(Excerpts from a dataset)

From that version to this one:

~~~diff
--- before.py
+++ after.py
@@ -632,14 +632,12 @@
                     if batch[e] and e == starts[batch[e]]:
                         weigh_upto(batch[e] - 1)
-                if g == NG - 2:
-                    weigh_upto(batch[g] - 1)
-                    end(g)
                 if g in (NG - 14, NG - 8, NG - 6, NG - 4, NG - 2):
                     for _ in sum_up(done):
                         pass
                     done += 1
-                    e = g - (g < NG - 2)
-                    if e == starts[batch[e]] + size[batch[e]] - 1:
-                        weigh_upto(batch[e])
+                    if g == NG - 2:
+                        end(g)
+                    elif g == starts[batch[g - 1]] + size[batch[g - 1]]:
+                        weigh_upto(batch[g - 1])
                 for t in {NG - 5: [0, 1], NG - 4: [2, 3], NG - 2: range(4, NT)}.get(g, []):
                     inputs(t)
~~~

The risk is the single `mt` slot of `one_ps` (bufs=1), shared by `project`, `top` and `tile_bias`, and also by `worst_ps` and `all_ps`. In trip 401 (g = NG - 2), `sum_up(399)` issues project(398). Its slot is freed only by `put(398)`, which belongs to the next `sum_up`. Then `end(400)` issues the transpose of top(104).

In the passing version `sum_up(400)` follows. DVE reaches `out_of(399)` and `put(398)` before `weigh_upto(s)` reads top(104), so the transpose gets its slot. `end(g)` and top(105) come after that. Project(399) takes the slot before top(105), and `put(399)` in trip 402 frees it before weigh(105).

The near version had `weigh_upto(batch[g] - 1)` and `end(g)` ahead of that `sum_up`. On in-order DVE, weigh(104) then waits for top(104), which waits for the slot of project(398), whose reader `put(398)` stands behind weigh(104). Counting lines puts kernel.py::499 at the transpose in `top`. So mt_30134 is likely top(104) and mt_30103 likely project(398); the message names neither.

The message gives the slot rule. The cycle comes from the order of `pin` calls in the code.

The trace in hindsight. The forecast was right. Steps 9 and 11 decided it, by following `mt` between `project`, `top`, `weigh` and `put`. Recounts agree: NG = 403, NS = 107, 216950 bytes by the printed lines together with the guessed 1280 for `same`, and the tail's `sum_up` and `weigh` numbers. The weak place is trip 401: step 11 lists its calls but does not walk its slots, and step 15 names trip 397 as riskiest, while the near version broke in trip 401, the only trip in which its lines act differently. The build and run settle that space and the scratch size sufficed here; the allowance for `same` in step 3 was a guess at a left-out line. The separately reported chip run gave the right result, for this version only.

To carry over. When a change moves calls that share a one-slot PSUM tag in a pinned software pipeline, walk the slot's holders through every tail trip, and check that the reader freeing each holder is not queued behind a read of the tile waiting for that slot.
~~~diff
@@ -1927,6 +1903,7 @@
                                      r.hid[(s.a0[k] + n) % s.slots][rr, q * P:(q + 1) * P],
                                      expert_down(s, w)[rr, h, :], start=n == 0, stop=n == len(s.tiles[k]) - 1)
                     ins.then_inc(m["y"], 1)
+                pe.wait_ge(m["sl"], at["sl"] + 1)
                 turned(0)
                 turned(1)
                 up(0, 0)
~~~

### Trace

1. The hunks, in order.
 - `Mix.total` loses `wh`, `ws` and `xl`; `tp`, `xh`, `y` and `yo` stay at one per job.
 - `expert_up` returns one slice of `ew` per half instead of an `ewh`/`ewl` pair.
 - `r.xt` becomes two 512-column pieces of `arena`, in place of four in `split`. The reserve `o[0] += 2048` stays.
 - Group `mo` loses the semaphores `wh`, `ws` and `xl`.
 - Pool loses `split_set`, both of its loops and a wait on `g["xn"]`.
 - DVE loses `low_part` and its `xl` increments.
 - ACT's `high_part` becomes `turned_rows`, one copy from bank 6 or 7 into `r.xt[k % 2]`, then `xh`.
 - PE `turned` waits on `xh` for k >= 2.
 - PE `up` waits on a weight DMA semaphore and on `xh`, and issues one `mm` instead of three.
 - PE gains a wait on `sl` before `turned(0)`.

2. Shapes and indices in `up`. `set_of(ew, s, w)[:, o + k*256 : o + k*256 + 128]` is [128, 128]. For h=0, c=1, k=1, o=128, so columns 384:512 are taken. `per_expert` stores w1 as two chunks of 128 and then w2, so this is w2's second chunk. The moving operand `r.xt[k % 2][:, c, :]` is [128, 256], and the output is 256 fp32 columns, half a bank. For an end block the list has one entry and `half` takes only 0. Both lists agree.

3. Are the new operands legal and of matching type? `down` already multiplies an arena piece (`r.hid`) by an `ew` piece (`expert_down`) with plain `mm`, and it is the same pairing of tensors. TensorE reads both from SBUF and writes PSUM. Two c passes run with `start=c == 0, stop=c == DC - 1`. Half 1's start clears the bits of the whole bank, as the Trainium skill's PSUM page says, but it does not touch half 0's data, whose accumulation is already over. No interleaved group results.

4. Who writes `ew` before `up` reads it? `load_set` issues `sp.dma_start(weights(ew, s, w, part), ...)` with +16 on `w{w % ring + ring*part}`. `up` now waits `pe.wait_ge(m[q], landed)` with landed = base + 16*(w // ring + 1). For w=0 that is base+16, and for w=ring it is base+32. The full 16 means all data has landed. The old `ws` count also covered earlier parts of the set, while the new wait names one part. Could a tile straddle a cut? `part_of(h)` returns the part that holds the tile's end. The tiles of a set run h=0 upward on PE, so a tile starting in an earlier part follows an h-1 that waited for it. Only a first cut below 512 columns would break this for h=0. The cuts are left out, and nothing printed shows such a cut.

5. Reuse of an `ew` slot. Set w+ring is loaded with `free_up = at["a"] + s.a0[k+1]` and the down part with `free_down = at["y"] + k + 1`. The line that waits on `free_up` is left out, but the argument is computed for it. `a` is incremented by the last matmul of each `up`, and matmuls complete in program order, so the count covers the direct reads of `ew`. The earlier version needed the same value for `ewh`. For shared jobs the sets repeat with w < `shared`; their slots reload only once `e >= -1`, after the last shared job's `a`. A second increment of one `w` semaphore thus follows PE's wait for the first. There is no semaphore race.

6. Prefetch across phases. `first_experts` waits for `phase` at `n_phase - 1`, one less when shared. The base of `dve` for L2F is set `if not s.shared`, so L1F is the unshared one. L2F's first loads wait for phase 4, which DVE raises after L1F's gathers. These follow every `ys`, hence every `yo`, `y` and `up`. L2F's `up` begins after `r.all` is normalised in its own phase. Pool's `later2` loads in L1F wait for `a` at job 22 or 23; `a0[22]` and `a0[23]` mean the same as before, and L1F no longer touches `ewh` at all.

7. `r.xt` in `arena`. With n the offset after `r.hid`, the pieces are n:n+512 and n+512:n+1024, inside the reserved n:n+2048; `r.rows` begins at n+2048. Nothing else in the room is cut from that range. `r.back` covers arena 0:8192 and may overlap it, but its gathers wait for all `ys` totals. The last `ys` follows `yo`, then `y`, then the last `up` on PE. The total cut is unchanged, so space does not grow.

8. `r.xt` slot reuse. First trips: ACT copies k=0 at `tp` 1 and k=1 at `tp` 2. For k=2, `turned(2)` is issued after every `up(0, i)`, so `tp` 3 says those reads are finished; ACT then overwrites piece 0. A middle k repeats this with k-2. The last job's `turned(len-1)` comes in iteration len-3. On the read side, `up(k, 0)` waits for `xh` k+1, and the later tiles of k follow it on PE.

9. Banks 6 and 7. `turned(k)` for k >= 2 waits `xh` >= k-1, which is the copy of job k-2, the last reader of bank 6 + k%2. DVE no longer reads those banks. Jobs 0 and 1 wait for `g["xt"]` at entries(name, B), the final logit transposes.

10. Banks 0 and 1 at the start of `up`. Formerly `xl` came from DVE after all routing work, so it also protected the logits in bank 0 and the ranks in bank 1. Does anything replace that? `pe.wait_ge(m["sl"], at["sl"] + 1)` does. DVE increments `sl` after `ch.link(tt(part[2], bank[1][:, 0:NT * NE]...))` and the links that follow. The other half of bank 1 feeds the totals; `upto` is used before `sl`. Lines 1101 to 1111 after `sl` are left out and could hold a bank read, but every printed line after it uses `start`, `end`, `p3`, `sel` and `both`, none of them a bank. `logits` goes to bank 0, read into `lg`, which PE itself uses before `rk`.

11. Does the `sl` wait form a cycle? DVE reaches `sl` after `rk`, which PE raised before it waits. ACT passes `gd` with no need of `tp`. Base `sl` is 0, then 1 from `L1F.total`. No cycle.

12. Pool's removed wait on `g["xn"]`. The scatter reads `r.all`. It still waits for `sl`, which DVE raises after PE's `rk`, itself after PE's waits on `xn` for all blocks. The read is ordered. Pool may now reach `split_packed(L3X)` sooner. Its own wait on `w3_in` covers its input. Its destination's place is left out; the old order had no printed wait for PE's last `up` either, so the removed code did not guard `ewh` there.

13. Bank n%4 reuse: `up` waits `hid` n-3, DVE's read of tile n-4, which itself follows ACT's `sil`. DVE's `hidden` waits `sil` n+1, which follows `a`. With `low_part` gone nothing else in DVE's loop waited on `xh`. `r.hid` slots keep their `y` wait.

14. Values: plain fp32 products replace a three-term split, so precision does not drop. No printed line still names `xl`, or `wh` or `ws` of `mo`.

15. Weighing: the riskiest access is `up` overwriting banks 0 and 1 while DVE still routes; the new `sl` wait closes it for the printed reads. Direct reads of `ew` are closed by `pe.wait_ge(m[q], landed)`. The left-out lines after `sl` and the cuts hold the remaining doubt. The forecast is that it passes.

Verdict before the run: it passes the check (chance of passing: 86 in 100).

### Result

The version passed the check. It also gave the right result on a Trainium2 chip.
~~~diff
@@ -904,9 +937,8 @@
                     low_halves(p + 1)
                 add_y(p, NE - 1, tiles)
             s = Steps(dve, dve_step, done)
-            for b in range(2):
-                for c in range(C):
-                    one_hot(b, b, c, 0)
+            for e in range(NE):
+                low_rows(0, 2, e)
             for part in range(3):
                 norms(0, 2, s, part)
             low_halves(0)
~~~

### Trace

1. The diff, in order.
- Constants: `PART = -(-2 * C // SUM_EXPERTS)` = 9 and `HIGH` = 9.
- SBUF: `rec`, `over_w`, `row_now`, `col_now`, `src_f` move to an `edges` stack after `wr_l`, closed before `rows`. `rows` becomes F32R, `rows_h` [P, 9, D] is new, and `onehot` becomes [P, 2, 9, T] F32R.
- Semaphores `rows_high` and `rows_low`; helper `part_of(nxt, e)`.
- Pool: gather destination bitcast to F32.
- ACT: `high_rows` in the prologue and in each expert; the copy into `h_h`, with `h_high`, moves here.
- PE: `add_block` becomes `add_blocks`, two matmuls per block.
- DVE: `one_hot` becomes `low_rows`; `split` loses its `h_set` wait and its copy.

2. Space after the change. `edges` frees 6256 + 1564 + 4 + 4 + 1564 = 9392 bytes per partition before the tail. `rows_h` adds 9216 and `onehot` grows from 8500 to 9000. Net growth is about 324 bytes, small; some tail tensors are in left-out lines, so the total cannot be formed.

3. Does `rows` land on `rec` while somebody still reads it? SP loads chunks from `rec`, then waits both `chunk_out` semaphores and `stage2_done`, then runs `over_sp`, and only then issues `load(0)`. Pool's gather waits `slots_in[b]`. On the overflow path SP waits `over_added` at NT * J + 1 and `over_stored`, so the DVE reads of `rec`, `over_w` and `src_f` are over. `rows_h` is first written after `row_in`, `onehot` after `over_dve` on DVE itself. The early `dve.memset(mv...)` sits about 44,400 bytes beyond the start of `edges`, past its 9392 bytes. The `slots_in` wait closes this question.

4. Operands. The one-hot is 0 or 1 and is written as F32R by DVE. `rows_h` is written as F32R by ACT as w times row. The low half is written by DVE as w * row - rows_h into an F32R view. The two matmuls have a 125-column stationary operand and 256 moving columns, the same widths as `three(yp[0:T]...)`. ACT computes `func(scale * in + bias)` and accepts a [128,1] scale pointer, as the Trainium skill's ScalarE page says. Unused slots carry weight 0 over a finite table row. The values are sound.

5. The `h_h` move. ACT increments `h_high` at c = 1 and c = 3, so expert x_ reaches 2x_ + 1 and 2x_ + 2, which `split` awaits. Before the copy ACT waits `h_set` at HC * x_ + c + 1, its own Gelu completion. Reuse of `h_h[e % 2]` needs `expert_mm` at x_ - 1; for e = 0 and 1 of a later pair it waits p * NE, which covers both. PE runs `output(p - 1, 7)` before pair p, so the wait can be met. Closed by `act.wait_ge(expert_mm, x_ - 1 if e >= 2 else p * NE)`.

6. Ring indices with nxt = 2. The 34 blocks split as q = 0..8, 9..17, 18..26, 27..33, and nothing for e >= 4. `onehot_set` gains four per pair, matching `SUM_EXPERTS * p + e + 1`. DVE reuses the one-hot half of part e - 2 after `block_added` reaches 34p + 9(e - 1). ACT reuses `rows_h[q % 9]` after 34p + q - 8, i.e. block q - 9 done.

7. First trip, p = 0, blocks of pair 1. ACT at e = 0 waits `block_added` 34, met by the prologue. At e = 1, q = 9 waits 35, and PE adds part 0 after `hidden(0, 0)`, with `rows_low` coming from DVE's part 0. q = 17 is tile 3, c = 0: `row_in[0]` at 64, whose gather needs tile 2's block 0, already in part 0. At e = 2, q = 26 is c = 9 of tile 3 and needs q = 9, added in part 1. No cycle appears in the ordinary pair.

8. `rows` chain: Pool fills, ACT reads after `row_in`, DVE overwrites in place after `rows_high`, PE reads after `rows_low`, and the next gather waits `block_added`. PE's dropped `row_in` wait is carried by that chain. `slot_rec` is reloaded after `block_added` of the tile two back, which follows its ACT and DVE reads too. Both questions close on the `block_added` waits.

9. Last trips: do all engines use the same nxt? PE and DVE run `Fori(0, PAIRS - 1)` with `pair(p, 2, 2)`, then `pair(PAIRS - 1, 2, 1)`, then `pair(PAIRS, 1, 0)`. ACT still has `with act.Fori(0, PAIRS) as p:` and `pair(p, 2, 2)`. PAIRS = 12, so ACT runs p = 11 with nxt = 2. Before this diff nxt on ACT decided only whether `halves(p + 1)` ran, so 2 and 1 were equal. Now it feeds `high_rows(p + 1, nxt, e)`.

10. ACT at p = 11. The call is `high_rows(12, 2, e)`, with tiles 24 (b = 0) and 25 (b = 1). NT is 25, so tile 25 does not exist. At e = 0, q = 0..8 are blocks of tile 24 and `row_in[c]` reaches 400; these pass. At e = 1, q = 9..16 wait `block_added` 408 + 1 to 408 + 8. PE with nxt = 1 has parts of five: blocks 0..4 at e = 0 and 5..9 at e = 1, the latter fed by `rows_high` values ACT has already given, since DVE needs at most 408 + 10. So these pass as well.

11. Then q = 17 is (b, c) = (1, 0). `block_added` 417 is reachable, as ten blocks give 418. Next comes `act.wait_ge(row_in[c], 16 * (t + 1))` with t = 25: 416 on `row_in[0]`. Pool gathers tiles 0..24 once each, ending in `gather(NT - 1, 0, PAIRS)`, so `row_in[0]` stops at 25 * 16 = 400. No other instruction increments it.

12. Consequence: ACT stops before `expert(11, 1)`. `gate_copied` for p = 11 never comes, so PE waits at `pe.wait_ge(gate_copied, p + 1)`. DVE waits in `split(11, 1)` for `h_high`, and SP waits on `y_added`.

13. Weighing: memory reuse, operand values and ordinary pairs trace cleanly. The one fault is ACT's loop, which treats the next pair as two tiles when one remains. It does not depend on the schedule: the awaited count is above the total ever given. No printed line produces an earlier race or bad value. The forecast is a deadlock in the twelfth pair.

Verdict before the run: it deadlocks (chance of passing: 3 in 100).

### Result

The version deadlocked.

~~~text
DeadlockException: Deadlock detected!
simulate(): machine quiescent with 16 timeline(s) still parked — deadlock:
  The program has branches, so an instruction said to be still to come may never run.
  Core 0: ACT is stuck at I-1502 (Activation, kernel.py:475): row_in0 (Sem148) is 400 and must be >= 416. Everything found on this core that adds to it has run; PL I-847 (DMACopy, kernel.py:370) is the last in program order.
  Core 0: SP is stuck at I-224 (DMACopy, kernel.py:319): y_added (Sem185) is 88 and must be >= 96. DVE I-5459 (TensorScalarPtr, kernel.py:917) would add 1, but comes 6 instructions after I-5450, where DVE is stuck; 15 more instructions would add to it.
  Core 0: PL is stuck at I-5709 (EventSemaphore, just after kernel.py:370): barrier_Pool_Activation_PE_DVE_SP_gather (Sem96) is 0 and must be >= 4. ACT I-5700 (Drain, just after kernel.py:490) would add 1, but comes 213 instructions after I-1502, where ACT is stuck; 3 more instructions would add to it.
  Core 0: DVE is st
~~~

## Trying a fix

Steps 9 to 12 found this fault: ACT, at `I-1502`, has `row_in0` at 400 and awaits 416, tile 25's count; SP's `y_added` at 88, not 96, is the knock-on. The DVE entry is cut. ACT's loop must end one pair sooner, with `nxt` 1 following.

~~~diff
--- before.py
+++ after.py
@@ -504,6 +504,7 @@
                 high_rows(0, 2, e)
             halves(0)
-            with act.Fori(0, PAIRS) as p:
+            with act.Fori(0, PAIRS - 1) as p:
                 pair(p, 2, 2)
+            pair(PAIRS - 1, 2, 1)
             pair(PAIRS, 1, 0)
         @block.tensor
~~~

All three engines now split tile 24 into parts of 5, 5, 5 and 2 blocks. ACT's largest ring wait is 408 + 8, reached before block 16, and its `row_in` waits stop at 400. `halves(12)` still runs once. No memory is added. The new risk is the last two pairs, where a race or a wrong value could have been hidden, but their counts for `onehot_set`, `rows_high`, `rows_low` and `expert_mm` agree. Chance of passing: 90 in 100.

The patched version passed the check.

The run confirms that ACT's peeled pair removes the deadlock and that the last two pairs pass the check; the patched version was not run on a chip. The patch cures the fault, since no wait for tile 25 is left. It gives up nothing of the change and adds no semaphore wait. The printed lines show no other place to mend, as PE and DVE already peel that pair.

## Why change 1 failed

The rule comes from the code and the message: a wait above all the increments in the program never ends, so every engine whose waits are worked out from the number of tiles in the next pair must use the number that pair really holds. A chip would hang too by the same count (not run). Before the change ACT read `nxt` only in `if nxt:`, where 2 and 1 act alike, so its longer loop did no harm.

● TASK INSTRUCTIONS
Scan the entries above, and wherever a line holds the string "back", copy it.

● OUTPUT
7. `r.xt` in `arena`. With n the offset after `r.hid`, the pieces are n:n+512 and n+512:n+1024, inside the reserved n:n+2048; `r.rows` begins at n+2048. Nothing else in the room is cut from that range. `r.back` covers arena 0:8192 and may overlap it, but its gathers wait for all `ys` totals. The last `ys` follows `yo`, then `y`, then the last `up` on PE. The total cut is unchanged, so space does not grow.
8. `rows` chain: Pool fills, ACT reads after `row_in`, DVE overwrites in place after `rows_high`, PE reads after `rows_low`, and the next gather waits `block_added`. PE's dropped `row_in` wait is carried by that chain. `slot_rec` is reloaded after `block_added` of the tile two back, which follows its ACT and DVE reads too. Both questions close on the `block_added` waits.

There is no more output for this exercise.